Revenue streams will be reduced by at least $12.2 million depending on how long pandemic lasts
By Marty Cheek
The COVID-19 pandemic will impact the quality of life in Morgan Hill for years to come. With revenue from sales and hotel taxes and recreation fees significantly hurting due to stay-at-home orders, the city is preparing its next two-year budget with an eye to reducing services and staff.
The city projects significant hits on its revenue stream in five major areas resulting in a total reduction of $12.2 million during the course of three fiscal years starting July 1, 2019. Sales tax revenue will get hit the hardest with a total loss of $4.8 million. Community development funds, a special revenue fund used to account for services supporting private development activity, will go down by $2.8 million. Recreation services revenue will drop by $2.1 million. The hotel tax revenue will be reduced by $1.7 million. And property taxes will go down by $800,000.

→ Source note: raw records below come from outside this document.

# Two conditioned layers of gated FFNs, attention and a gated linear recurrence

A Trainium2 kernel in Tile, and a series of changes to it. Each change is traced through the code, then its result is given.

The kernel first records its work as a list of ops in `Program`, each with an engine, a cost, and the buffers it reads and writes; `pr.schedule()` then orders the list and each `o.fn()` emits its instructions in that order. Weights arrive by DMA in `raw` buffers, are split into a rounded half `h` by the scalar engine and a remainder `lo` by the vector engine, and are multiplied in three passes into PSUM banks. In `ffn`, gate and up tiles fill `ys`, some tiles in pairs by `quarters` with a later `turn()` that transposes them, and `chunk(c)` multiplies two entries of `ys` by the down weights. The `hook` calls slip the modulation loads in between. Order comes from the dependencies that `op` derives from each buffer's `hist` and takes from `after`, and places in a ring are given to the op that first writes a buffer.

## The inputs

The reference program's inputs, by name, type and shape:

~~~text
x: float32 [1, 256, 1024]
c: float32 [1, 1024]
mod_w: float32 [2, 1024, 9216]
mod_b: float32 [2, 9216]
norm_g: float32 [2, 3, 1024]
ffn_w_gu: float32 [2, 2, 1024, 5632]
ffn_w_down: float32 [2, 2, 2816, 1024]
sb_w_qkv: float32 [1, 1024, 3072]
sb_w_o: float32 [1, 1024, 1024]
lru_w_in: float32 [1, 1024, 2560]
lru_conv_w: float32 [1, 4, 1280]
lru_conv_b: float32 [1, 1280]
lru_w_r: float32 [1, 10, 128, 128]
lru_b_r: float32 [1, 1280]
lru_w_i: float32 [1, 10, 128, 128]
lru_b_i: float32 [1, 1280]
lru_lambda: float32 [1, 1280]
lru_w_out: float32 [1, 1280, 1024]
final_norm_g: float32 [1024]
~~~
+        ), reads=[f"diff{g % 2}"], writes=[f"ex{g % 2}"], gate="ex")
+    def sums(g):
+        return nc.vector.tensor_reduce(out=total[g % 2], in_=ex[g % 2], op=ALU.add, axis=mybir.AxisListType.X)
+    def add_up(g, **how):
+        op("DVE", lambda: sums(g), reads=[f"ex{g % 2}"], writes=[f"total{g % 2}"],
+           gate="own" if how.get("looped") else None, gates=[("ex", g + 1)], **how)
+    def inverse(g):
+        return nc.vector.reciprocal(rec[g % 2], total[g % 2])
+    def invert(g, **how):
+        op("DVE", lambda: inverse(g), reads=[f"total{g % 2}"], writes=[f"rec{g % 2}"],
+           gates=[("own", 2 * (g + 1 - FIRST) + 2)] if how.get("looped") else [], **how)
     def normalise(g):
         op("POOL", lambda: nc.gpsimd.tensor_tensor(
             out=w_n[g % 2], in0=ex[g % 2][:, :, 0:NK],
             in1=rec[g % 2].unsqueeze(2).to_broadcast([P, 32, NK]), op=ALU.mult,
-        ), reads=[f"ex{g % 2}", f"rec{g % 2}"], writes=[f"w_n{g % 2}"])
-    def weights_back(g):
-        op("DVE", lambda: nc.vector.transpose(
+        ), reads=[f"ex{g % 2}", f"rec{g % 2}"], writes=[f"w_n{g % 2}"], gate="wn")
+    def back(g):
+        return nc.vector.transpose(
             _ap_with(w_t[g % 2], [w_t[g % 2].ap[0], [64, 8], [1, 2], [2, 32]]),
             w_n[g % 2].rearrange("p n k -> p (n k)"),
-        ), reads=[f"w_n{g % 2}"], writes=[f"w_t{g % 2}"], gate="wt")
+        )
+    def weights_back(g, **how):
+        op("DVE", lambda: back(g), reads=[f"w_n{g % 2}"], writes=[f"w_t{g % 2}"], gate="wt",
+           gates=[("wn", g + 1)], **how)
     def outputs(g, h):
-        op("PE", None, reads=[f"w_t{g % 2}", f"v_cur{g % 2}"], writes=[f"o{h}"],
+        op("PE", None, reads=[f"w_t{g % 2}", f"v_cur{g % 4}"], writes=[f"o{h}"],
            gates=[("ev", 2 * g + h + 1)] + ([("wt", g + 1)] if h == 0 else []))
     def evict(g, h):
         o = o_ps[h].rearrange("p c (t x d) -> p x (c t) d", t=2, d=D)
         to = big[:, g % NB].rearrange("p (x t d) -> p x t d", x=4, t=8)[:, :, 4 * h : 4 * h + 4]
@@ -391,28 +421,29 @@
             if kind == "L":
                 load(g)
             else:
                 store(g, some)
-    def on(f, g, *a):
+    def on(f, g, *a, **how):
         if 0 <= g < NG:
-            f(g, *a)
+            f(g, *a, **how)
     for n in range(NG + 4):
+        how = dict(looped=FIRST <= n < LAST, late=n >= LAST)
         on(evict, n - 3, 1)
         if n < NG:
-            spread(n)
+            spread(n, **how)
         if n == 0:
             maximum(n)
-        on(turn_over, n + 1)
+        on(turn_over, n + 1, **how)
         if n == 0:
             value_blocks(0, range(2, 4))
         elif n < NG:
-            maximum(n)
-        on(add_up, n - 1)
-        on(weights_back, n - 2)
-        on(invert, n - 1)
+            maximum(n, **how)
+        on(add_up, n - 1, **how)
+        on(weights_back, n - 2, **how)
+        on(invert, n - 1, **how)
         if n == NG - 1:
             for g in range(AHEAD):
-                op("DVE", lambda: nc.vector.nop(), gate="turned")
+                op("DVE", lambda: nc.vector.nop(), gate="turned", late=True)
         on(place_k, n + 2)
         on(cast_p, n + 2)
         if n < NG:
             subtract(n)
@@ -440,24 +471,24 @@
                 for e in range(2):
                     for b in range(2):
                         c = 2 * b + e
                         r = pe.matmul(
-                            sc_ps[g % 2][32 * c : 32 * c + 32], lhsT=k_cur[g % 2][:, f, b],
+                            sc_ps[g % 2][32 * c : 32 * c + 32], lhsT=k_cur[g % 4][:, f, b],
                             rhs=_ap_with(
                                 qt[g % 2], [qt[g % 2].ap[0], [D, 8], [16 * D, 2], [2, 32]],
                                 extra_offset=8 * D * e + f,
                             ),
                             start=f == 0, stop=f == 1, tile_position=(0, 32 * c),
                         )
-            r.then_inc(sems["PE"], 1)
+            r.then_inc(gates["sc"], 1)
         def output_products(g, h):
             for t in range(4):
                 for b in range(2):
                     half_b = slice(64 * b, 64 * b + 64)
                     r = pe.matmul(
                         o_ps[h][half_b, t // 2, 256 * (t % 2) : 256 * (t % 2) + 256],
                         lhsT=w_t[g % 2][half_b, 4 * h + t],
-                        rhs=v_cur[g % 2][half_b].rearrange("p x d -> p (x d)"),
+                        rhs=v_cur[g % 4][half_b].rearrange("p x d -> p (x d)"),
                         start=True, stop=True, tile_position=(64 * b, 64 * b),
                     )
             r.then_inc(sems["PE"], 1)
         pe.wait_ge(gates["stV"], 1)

The projected loss to the General Fund is based on an assumption that the stay-in-place order will end May 31, so the numbers might increase if the pandemic continues its devastation of the economy for more months, City Manager Christina Turner warned. The impact on the local economy by COVID-19 amplifies a fiscal hit on the city as prior to the pandemic it was facing a $7-million annual deficit.
City staff released a recommended budget document for the next two fiscal years April 17. The city council will vote on it in June after a period of feedback from the public. The city’s total recommended budget is $162.3 million for fiscal year 2020-2021, and $144.3 million for fiscal year 2021-2022. (The adopted budget for fiscal year 2019-2020 was $135.5 million.)
In the opening letter of the recommended budget, Turner said the document reflects the ongoing realities of the impact of COVID-19 with the city expecting significant revenue loss.
“The pandemic’s impact on the global and local economy, coupled with existing unfunded needs and the loss of revenues from the city’s Residential Development Control System, has negatively impacted the city’s budgetary outlook in a substantial way, and a lot sooner than originally projected,” she wrote.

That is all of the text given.